A orixá Nanã rege sobre a maturidade e seu campo preferencial de atuação
é o racional dos seres. Atua decantando os seres emocionados e preparando-os
para uma nova “vida”, já mais equilibrada.
A orixá Nanã Buruquê rege uma dimensão formada por dois elementos, que
são: terra e água. Ela é de natureza cósmica pois seu campo preferencial de
atuação é o emocional dos seres que, quando recebem suas irradiações,
aquietam-se, chegando até a terem suas evoluções paralisadas. E assim
permanecem até que tenham passado por uma decantação completa de seus vícios e
desequilíbrios mentais. Nanã forma com Obaluaiê a sexta linha de Umbanda, que é
a linha da Evolução. E enquanto ele atua na passagem do plano espiritual para o
material (encarnação), ela atua na decantação emocional e no adormecimento do
espírito que irá encarnar. Saibam que os orixás Obá e Omulú são regidos por
magnetismos “terra pura”, enquanto Nanã e Obaluaiê são regidos por magnetismos
mistos “terra-água”. Obaluaiê absorve essência telúrica e irradia energia
elemental telúrica, mas também absorve energia elemental aquática, fraciona-a
em essência aquática e a mistura à sua irradiação elemental telúrica, que se
torna “úmida”. Já Nanã, atua de forma inversa: seu magnetismo absorve essência
aquática e a irradia como energia elemental aquática; absorve o elemento terra
e, após fracioná-lo em essência, irradia-o junto com sua energia aquática.
Estes dois orixás são únicos, pois atuam em pólos opostos de uma mesma linha de
forças e, com processos inversos, regem a evolução dos seres. Enquanto Nanã
decanta e adormece o espírito que irá reencarnar, Obaluaiê o envolve em uma
irradiação especial, que reduz o corpo energético, já adormecido, até o tamanho
do feto já formado dentro do útero materno onde está sendo gerado .

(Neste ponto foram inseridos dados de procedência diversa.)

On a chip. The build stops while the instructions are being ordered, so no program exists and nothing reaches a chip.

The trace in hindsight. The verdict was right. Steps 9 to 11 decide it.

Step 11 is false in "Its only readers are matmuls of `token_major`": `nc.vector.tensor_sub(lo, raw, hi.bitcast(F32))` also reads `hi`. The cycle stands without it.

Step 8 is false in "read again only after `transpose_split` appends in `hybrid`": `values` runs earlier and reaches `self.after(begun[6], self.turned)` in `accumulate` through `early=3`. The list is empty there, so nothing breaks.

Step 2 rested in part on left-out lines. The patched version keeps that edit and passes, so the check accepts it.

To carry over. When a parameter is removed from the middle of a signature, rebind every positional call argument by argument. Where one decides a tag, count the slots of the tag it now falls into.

Este mistério divino que reduz o espírito ao tamanho do corpo carnal, ao qual
já está ligado desde que ocorreu a fecundação do óvulo pelo sêmen, é regido por
nosso amado pai Obaluaiê, que é o “Senhor das Passagens” de um plano para
outro.
Já nossa amada mãe Nanã, envolve o espírito que irá reencarnar em uma
irradiação única, que dilui todos os acúmulos energéticos, assim como adormece
sua memória, preparando-o para uma nova vida na carne, onde não se lembrará de
nada do que já vivenciou. É por isso que Nanã é associada à senilidade, à
velhice, que é quando a pessoa começa a se esquecer de muitas coisas que
vivenciou na sua vida carnal. Portanto, um dos campos de atuação de Nanã é a
“memória” dos seres. E, se Oxóssi aguça o raciocínio, ela adormece os
conhecimentos do espírito para que eles não interfiram com o destino traçado
para toda uma encarnação.
Em outra linha da vida, ela é encontrada na menopausa. No inicio desta linha
está Oxum estimulando a sexualidade feminina; no meio está Yemanjá, estimulando
a maternidade; e no fim está Nanã, paralisando tanto a sexualidade quanto a
geração de filhos. Nas “linhas da vida”, encontramos os orixás atuando através
dos sentidos e das energias. E cada um rege uma etapa da vida dos seres.
Logo, quem quiser ser categórico sobre um orixá, tome cuidado com o que
afirmar, porque onde um de seus aspectos se mostra, outros estão ocultos. E o
que está visível nem sempre é o principal aspecto em uma linha da vida. Saibam
que Nanã em seus aspectos positivos forma pares com todos os outros treze
orixás, mas sem nunca perder suas qualidades “água-terra”. Já em seus aspectos
negativos, bem, como a Umbanda não lida com eles, que os comente quem lidar,
certo?
Divindades: Nanã
Buruquê
Linha: Telúrica
Pedra: Rubelita,
ametista
Irradiação: Evolução
Vela/Cor: Lilás, prata
Sincretismo:Sant´Ana
Saudação: Salubá
Nanã!
Ponto de Força: Lagoa e Mangues
Data
comemorativa: 26/07
Oferendas/Rituais
Mãe Nanã: Velas lilá, branca, prata, melancia, melão, ameixa, ameixa em
calda, jabuticaba, figo, champanhe rose, vinho licoroso rose, flor do campo
lilás, colônia branca e lilás, quaresmeira, violeta, azaléia, hortênsia. Pode oferendá-la num lago ou mangue.